より具体的には、図16に示されるように、スタイラス931で示されるタッチ位置が、矢印A11で示されるように、メニュー632まで上方に移動すると、メニュー600の表示位置はメニュー631からメニュー632へと変更される。さらに、タッチ位置が、矢印A12で示されるように、メニュー633まで上方に移動すると、メニュー600の表示位置はメニュー632からメニュー633へと変更される。
また、スタイラス934で示されるタッチ位置が、矢印A13で示されるように、メニュー635まで上方に移動すると、メニュー600の表示位置はメニュー634からメニュー635へと変更される。さらに、タッチ位置が、矢印A14で示されるように、メニュー636まで上方に移動すると、メニュー600の表示位置はメニュー635からメニュー636へと変更される。
[第5の実施の形態]
第5の実施の形態の電子機器のハードウェア構成および機能構成は、第1の実施の形態と同様とすることができる。
第5の実施の形態では、電子機器のCPU110は、ユーザがスタイラス900をタッチパネル120上でスライドさせたとき、スライドの方向に応じて、実行する処理の種類を決定する。実行する処理は、メニュー600の表示、画面スクロール、および、画面上に表示されているテキストの選択を含む。図17〜図19は、第5の実施の形態の電子機器における、スライド方向と実行される処理の種類との対応関係の例を示す図である。
図17に示された例では、CPU110は、矢印A20で示されるように、スライドの方向が上向きまたは下向きであれば、スタイラス900のスライドに応じて、タッチパネル120に表示される画面をスクロールする。また、スライドの方向が右向きであれば、CPU110は、タッチパネル120に表示されているテキストのうち、スライドされた範囲のテキストを選択する。そして、スライドの方向が左向きであれば、CPU110は、スタイラス900のタッチ位置に応じた位置にメニューを表示する。
図18に示された例では、CPU110は、矢印A21で示されるように、スライドの方向が上下左右のいずれであっても、スタイラス900のタッチ位置に応じた位置にメニューを表示する。

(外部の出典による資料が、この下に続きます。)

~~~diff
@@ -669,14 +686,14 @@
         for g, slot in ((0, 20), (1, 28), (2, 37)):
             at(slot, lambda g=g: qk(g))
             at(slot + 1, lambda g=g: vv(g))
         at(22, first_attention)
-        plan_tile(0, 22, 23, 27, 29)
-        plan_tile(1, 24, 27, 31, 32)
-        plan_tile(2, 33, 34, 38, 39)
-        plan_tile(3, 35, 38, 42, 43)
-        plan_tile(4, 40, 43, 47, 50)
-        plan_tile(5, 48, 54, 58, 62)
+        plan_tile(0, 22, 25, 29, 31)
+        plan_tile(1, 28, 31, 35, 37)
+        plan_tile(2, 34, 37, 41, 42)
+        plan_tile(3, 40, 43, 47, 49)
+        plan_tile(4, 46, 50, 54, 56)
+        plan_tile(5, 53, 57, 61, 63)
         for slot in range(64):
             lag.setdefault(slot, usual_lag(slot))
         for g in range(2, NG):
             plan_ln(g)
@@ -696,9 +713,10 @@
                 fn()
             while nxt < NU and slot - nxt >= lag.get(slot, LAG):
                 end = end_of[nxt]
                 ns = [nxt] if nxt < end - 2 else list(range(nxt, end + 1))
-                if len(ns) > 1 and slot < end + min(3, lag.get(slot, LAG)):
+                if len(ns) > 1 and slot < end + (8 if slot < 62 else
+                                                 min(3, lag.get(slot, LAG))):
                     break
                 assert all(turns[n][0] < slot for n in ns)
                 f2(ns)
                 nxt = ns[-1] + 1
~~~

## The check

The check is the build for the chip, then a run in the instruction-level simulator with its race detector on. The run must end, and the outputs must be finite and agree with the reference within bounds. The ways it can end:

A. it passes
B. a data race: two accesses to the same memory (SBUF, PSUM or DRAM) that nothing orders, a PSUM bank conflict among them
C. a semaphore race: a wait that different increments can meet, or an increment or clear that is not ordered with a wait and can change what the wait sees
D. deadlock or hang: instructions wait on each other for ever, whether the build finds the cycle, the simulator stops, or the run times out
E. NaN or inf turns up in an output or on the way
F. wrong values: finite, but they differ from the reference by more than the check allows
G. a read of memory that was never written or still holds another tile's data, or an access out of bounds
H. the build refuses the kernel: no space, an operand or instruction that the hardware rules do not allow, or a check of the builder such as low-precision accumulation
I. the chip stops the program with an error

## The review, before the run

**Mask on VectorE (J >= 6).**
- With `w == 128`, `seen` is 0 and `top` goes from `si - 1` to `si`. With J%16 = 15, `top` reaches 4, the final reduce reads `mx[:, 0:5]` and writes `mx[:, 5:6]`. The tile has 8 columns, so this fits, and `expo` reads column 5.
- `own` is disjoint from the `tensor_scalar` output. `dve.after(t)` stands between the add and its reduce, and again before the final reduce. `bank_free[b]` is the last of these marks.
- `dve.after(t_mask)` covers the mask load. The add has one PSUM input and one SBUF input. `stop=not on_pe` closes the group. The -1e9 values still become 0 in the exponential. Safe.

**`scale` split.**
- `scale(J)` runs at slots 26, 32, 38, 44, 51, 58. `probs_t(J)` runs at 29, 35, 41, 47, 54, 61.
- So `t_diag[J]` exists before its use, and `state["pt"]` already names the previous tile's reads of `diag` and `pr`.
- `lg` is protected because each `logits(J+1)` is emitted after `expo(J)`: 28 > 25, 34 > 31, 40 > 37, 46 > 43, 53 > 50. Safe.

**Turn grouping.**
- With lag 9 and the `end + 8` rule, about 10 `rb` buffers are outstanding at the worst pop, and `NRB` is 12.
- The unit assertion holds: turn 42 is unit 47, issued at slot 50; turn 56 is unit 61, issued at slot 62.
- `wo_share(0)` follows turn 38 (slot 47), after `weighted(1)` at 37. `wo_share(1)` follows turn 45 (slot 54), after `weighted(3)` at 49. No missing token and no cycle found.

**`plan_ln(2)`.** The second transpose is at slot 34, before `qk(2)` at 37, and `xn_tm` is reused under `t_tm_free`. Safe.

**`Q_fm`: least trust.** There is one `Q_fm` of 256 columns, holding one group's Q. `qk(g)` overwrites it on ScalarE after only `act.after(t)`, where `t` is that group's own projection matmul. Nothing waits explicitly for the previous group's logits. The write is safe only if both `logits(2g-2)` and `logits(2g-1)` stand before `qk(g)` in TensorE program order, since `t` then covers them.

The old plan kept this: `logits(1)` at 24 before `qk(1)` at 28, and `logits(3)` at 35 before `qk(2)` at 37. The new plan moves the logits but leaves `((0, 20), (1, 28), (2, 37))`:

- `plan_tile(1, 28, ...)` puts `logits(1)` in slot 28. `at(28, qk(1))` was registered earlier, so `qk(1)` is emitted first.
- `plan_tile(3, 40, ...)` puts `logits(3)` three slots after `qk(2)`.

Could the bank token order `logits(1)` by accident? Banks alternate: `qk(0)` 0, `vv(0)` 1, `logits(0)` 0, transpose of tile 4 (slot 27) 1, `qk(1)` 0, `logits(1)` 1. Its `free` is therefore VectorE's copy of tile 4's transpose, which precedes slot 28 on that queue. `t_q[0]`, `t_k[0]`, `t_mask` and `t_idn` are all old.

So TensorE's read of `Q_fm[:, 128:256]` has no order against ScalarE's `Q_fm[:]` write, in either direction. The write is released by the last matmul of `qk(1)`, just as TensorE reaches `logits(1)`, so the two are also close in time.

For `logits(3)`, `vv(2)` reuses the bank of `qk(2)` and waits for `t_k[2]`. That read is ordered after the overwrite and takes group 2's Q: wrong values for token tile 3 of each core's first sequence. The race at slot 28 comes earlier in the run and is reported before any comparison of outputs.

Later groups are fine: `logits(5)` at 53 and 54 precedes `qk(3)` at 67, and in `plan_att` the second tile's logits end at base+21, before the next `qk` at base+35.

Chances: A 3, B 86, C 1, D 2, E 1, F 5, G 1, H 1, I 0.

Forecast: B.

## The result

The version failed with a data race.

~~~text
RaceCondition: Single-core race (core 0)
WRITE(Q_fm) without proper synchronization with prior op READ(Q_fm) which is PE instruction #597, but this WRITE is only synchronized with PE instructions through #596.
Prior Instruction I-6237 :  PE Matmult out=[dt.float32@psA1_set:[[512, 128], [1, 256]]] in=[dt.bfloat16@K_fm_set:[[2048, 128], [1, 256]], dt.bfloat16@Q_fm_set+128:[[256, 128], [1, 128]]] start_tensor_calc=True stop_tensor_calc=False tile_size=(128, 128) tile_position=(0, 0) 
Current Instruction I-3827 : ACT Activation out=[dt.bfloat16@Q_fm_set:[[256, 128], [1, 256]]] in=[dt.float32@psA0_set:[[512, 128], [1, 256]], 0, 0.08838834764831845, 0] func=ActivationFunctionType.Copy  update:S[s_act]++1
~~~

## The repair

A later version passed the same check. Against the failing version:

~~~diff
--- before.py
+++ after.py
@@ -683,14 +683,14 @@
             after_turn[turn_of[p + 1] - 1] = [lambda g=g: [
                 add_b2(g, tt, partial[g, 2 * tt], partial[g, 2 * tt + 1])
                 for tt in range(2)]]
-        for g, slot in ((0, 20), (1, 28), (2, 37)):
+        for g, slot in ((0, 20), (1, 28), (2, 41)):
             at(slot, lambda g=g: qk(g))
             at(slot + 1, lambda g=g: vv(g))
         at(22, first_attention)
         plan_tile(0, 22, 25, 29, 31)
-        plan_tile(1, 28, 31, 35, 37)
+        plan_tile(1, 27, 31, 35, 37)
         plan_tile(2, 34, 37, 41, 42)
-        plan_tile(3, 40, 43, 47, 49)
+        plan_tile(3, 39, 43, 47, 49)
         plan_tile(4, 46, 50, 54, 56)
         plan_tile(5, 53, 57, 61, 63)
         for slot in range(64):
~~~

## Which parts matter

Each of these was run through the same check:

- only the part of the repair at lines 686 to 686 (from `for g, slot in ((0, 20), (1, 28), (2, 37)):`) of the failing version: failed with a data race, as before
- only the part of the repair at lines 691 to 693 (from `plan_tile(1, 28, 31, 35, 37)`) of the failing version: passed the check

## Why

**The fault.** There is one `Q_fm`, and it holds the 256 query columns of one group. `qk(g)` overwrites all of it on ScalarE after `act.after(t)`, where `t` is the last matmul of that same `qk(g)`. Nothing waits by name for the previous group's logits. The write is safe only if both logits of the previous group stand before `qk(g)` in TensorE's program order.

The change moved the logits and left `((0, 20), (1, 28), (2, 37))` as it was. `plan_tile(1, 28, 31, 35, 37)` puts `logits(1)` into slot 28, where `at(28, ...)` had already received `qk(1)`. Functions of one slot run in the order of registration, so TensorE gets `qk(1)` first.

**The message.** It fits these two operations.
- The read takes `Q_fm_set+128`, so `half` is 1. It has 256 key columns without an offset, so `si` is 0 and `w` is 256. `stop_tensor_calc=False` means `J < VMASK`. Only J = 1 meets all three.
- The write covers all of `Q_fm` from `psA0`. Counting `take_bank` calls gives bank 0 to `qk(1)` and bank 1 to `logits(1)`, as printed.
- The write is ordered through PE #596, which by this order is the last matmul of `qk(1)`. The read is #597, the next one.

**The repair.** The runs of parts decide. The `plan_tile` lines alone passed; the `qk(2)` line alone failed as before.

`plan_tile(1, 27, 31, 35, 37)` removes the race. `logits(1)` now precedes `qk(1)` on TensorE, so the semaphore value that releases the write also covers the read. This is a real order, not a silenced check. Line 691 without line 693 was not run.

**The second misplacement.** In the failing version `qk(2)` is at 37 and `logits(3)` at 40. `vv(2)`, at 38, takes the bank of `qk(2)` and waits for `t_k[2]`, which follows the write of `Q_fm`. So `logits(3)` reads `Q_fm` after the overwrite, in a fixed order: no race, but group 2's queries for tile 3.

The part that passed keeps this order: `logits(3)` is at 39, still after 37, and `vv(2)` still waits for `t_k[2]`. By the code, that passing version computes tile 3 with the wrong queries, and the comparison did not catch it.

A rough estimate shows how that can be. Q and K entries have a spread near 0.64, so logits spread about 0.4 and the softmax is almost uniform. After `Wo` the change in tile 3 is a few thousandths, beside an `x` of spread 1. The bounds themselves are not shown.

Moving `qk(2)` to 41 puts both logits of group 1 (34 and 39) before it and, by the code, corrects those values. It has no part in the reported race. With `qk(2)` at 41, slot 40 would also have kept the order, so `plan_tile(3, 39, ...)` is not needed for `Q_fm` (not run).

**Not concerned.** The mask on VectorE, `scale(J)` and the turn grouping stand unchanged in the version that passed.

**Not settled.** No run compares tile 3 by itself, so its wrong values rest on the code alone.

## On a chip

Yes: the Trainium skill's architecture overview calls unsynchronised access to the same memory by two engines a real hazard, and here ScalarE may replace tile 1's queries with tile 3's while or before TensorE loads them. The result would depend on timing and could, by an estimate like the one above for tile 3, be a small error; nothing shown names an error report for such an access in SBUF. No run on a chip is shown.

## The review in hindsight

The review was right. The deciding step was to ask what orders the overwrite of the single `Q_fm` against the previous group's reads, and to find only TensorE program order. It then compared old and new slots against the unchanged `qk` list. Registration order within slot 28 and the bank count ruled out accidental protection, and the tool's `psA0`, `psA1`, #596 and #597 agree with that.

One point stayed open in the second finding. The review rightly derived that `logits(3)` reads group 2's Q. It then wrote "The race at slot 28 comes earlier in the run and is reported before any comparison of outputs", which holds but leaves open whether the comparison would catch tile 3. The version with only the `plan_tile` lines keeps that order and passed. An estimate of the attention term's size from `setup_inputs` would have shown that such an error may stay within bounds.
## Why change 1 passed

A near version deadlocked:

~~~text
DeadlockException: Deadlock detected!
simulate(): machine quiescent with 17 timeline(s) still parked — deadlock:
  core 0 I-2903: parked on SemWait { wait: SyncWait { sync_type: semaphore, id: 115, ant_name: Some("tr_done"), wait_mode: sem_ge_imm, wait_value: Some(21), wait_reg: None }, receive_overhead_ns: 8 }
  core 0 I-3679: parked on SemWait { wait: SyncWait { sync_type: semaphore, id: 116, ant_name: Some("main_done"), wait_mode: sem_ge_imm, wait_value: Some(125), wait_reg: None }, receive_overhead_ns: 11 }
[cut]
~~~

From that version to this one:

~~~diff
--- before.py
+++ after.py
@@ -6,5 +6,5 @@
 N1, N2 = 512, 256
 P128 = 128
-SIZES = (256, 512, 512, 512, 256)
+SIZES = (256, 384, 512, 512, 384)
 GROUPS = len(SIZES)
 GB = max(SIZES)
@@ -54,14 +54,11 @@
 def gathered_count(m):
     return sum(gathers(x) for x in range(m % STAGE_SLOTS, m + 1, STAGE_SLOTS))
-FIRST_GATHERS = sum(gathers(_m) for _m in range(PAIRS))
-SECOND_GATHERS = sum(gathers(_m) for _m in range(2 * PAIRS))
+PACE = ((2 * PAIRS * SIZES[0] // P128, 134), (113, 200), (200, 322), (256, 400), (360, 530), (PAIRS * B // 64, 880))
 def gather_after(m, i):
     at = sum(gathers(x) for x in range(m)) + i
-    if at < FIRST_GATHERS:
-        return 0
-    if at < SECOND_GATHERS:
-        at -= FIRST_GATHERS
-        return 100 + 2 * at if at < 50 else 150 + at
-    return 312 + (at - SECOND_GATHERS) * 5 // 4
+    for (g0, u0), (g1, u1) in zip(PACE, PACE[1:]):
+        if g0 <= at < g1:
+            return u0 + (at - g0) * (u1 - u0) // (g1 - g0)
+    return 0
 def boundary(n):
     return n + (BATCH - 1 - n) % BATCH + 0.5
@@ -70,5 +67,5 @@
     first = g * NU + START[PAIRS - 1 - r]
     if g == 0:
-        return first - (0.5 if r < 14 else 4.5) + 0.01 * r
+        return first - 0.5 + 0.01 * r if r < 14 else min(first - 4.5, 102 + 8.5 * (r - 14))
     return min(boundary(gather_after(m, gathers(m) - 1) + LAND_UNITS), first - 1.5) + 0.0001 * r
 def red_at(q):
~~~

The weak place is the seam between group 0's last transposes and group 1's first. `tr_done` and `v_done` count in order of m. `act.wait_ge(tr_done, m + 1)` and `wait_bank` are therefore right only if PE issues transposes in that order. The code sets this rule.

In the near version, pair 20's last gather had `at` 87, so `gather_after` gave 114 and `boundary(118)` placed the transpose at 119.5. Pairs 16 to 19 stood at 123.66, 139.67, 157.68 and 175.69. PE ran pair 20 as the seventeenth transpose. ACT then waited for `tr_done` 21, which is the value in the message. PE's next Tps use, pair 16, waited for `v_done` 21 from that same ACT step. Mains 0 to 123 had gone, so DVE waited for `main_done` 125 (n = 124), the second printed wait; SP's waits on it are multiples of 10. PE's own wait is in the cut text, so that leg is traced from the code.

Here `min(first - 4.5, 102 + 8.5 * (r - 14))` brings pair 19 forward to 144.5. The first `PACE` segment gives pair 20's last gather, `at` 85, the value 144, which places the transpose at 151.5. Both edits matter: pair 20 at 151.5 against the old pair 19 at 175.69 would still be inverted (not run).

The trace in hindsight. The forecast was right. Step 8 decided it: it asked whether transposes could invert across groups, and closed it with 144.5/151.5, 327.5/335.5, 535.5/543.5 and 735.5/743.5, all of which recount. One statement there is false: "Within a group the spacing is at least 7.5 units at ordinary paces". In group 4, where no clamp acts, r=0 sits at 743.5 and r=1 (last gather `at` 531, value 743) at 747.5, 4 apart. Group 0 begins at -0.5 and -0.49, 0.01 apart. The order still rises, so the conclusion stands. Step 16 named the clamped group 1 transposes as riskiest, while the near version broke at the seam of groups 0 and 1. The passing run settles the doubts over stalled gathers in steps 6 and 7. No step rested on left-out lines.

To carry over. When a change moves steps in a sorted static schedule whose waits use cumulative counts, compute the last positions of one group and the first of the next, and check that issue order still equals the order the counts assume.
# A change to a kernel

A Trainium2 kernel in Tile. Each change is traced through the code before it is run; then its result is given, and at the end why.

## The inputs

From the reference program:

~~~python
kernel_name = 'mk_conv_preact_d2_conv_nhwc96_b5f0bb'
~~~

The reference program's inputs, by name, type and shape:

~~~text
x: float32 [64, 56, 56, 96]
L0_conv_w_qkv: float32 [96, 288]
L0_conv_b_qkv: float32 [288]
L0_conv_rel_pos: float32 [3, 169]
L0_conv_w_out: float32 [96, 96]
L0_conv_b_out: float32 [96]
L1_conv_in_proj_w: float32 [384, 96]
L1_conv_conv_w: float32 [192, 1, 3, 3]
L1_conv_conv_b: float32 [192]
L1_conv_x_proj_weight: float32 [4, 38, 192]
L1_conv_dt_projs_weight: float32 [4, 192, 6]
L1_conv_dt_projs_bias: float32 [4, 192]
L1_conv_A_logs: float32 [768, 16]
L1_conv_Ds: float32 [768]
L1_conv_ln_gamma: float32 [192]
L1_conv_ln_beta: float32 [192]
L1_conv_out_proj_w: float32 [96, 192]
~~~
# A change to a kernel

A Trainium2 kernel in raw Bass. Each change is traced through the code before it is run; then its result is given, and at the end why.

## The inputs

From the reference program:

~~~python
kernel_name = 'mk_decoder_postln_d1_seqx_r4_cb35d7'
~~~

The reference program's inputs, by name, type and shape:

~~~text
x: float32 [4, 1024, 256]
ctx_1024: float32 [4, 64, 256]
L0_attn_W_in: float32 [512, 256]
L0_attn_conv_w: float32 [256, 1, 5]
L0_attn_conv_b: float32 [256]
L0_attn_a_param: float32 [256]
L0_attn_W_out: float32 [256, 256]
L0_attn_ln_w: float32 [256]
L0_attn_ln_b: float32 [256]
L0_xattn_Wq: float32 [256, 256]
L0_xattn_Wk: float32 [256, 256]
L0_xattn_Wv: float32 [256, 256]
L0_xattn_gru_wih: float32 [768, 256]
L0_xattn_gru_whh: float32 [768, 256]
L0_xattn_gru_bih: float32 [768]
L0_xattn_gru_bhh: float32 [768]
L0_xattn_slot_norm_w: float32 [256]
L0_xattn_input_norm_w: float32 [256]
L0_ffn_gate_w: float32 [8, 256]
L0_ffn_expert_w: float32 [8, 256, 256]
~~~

図19に示された例では、CPU110は、矢印A23で示されるように、スライドの方向が上向きまたは下向きであれば、スタイラス900のスライドに応じて、タッチパネル120に表示される画面をスクロールする。また、スライドの方向が右向きまたは左向きであれば、CPU110は、スタイラス900のタッチ位置に応じた位置にメニューを表示する。
第5の実施の形態において、CPU110は、タッチパネル120に表示されているコンテンツに応じて、スライドの方向に対応する処理を図17〜図19のいずれかから選択してもよい。たとえば、CPU110は、タッチパネル120に表示されているコンテンツが、図17に示されるようにテキストを含む場合には、図17に示された態様で、スライドの方向と実行する処理の種類とを関連付ける。
今回開示された実施の形態およびその変形例はすべての点で例示であって制限的なものではないと考えられるべきである。本開示の範囲は上記した説明ではなくて特許請求の範囲によって示され、特許請求の範囲と均等の意味および範囲内でのすべての変更が含まれることが意図される。